A tokenized text input stream is received by the system. At every word, an Indicator Function calculates a quantitative feature signal we call an Indicator Value Signal, that runs in parallel to the input stream. This feature signal is monitored for domain changes by an event controller, which segments the stream into feature chunks. The event controller can activate slowly over large spans of text, or rapidly and intrasententially. As the event controller indicates each domain change with an event signal, pipeline processes assigned to specific indicator function values are executed to process the segment, and add additional feature signals to the feature signal stack. At the end of the pipeline, feature signals are unified to produce a single annotated output stream.
To exemplify the framework, this dissertation makes three additional contributions. The first is a novel short-string language identification system that calculates our Indicator Value Signal. The second is a machine transliteration system to convert the Arabizi chat alphabet into Arabic script. The third is a modular part of speech tagger for multilingual code-mixing.

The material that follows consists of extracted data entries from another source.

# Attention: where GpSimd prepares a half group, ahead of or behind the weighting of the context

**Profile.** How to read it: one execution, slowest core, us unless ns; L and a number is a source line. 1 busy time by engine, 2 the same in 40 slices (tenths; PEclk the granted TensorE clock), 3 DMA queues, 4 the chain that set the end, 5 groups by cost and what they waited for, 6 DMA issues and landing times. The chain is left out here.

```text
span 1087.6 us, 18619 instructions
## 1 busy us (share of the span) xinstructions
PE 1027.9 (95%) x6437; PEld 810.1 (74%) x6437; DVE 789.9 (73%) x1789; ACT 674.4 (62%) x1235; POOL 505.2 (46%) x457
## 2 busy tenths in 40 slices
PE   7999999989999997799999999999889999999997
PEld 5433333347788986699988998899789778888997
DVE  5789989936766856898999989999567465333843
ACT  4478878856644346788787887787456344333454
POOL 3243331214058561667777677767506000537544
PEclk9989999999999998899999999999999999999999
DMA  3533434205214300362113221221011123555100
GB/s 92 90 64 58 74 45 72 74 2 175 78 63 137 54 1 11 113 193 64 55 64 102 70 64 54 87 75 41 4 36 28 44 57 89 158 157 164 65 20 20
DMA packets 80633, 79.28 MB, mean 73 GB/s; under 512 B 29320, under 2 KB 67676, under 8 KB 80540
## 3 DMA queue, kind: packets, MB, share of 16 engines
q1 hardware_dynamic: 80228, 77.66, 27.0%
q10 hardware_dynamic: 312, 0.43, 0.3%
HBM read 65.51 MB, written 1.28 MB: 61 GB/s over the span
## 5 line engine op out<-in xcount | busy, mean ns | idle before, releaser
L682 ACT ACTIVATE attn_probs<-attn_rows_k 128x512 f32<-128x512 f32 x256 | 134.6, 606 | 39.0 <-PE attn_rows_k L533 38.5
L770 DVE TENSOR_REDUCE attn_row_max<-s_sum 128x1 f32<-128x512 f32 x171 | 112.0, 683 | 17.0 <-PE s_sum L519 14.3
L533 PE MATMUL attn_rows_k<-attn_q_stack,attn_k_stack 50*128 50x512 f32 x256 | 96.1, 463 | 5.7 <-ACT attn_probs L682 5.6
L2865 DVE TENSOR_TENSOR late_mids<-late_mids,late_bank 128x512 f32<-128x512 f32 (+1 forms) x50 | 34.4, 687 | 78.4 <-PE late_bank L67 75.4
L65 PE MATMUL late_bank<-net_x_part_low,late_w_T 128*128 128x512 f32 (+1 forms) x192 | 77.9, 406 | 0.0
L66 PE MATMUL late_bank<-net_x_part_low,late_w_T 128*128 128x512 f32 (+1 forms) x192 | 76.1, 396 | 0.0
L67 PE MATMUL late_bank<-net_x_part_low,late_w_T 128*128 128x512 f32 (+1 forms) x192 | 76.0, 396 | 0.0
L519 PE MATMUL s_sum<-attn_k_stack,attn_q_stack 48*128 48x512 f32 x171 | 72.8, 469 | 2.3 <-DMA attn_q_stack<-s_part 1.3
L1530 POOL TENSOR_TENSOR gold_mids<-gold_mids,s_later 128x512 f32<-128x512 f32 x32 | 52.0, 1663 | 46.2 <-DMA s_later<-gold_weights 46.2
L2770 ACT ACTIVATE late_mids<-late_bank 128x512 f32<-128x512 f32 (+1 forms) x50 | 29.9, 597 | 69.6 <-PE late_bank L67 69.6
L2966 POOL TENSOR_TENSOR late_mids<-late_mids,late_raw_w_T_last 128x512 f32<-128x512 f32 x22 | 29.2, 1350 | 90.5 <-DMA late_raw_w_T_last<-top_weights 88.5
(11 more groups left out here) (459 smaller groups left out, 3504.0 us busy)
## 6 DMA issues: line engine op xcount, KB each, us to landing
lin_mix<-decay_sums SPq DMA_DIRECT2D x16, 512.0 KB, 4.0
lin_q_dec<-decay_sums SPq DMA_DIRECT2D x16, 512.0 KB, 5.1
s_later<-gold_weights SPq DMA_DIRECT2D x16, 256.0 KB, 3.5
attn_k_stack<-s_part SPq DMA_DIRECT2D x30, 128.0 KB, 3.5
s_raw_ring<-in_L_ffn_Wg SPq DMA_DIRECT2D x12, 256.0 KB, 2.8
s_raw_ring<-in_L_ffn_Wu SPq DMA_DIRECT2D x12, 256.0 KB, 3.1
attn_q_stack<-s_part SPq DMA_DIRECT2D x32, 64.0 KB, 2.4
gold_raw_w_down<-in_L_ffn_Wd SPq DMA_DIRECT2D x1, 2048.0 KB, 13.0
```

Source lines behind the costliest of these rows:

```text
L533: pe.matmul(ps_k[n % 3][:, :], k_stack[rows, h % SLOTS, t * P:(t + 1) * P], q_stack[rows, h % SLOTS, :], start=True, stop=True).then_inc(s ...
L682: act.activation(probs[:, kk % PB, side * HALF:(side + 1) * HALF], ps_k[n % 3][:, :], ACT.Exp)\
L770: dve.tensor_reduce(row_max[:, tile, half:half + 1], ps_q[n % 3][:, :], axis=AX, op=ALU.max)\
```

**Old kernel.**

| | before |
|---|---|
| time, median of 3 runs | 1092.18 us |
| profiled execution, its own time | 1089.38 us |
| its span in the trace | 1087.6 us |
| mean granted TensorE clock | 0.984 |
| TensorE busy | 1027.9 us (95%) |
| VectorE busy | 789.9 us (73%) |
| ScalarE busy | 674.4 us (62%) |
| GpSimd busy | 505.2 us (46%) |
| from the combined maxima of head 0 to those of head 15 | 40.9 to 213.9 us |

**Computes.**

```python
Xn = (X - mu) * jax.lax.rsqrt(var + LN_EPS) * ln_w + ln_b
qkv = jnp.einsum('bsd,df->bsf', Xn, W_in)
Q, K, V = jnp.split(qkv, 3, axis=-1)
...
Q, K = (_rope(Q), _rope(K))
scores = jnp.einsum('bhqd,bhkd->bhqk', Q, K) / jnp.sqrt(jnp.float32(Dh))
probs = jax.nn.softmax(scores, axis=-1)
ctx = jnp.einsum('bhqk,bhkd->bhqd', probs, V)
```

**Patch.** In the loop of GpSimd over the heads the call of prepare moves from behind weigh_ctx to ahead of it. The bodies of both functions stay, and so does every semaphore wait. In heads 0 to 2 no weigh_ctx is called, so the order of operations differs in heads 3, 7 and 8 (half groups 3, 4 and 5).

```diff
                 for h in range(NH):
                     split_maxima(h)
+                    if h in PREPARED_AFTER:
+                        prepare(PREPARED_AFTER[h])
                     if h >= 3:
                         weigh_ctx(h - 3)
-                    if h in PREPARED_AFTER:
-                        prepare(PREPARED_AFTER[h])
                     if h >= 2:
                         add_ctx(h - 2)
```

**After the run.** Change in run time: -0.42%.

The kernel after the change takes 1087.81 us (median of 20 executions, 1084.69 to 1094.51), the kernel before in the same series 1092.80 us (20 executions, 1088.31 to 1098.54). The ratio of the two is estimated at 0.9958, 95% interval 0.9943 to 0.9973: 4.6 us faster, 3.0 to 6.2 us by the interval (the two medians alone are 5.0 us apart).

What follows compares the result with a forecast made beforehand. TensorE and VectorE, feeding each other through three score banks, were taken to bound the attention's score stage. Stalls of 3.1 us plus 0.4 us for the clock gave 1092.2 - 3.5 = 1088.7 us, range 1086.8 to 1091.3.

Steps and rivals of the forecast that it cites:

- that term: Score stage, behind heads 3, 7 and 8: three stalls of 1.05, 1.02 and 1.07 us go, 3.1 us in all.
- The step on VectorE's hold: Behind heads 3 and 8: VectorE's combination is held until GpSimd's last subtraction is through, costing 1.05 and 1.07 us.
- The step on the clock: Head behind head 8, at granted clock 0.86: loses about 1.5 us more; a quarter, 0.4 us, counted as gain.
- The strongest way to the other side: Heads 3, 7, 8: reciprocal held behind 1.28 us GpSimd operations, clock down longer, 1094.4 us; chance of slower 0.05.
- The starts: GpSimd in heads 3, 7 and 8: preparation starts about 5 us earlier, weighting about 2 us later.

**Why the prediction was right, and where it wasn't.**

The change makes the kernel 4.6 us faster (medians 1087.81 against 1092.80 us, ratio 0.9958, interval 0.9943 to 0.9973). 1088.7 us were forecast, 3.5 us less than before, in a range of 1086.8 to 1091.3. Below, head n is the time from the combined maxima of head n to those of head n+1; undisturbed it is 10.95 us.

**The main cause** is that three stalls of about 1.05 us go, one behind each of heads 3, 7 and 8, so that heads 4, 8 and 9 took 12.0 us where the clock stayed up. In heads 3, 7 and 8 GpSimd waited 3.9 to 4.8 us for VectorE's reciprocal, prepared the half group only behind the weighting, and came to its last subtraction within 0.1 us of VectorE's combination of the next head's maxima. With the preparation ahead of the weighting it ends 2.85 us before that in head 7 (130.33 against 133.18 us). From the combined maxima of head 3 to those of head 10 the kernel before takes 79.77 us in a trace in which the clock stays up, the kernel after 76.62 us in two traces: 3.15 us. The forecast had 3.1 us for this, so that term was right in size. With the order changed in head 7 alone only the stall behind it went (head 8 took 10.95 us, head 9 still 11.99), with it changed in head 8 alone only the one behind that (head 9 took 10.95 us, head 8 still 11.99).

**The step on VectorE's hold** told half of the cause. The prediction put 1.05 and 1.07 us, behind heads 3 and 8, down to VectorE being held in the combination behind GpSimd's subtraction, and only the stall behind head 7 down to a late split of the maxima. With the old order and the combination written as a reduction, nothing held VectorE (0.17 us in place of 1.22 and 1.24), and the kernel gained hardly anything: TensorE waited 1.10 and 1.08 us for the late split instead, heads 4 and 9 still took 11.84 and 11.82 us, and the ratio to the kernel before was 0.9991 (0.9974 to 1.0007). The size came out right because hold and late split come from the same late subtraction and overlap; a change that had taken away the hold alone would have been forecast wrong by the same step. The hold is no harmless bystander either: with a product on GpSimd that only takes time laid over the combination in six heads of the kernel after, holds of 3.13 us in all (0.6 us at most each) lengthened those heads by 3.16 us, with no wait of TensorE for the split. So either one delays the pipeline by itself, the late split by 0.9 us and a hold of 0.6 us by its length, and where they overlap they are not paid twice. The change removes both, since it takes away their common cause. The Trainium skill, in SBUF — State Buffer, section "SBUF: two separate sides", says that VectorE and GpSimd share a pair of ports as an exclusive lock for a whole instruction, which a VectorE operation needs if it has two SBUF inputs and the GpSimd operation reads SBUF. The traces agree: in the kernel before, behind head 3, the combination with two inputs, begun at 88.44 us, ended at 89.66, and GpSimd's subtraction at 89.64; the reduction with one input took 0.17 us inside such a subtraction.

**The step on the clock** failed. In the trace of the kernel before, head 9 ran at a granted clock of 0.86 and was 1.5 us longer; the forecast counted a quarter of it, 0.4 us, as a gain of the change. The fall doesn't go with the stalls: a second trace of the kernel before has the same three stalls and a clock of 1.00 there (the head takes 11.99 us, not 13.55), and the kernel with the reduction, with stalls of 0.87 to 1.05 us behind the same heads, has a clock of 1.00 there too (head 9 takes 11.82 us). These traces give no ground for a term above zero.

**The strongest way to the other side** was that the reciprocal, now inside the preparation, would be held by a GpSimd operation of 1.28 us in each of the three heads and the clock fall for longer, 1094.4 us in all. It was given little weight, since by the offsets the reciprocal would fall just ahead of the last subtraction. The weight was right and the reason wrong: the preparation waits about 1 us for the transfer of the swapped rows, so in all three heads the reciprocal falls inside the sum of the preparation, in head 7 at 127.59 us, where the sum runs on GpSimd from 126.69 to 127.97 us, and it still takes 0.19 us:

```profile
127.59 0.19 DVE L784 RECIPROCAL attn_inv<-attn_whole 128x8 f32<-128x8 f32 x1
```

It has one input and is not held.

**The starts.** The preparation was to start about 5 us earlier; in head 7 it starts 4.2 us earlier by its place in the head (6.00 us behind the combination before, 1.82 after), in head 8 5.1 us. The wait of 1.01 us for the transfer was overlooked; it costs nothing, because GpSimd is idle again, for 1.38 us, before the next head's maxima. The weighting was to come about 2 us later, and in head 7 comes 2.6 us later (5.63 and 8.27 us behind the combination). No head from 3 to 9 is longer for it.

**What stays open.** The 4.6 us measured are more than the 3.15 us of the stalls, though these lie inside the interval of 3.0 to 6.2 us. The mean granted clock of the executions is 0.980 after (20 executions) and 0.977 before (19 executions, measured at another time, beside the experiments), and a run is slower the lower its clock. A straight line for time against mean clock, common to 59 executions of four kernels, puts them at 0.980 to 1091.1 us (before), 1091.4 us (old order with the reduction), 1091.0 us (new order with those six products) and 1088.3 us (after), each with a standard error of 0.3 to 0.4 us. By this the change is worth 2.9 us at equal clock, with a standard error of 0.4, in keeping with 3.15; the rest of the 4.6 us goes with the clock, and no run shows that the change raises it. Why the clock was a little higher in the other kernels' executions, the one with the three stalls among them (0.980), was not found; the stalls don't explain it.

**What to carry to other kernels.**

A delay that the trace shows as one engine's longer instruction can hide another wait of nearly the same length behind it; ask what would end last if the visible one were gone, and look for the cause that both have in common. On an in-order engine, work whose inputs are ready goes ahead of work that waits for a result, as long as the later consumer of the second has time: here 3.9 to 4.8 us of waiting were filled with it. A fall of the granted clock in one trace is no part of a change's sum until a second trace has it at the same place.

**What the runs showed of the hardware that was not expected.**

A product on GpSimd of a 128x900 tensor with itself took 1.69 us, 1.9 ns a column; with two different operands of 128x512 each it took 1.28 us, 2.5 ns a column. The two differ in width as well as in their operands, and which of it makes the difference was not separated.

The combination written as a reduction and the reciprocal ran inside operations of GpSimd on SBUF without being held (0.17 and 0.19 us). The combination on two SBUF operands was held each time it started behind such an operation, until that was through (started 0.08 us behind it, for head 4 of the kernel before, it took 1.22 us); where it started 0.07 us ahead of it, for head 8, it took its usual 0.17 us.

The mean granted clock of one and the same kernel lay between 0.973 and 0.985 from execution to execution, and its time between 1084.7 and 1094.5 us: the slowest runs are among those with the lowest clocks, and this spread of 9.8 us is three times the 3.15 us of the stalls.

The short-string language identification system extracts an n-gram, and selects the closest language out of 373 reference languages by using a Support Vector Machine (SVM) classifier trained on a matrix of language model measurements. This classifier learns patterns of similarity and divergence of a language's tokens across all reference languages, leading to high accuracy on in-domain n-grams from a legal corpus as well as out-of-domain tokens from an English-Egyptian Arabic code-mixing microblog corpus.
The machine transliteration system converts Arabizi, a Latinized Arabic chat alphabet into Arabic script, in order to utilize existing NLP tools on Arabic chat text. A parallel, word-aligned corpus of the chat alphabet was collected from a dozen Arabic speakers. From the corpus we induced a probabilistic mapping of cross-dialect Arabizi characters to Arabic script and used this to train a highly accurate transducer.
The multilingual part of speech tagger demonstrates the modularity of our framework. We find that segmenting language before tagging, and then applying single-language homogeneous language models, is competitive to multilingual heterogeneous tagging models. We compare the two approaches on a speech transcript of English-Spanish code-mixing.
In addition to language identification, we consider a range of alternative indicator functions, such as genre identification, entropy, and gender identification, which could add a language adaptation ability on top of existing NLP systems and provide a boost in accuracy and performance on variational processing.
To summarize, this dissertation provides an architecture for NLP that allows for better handling of complicated language variation. To demonstrate the model, we introduce a short-string language identification system with state of the art accuracy, the first research on machine transliteration for a chat alphabet, and a modular part of speech tagger for multilingual code-mixing.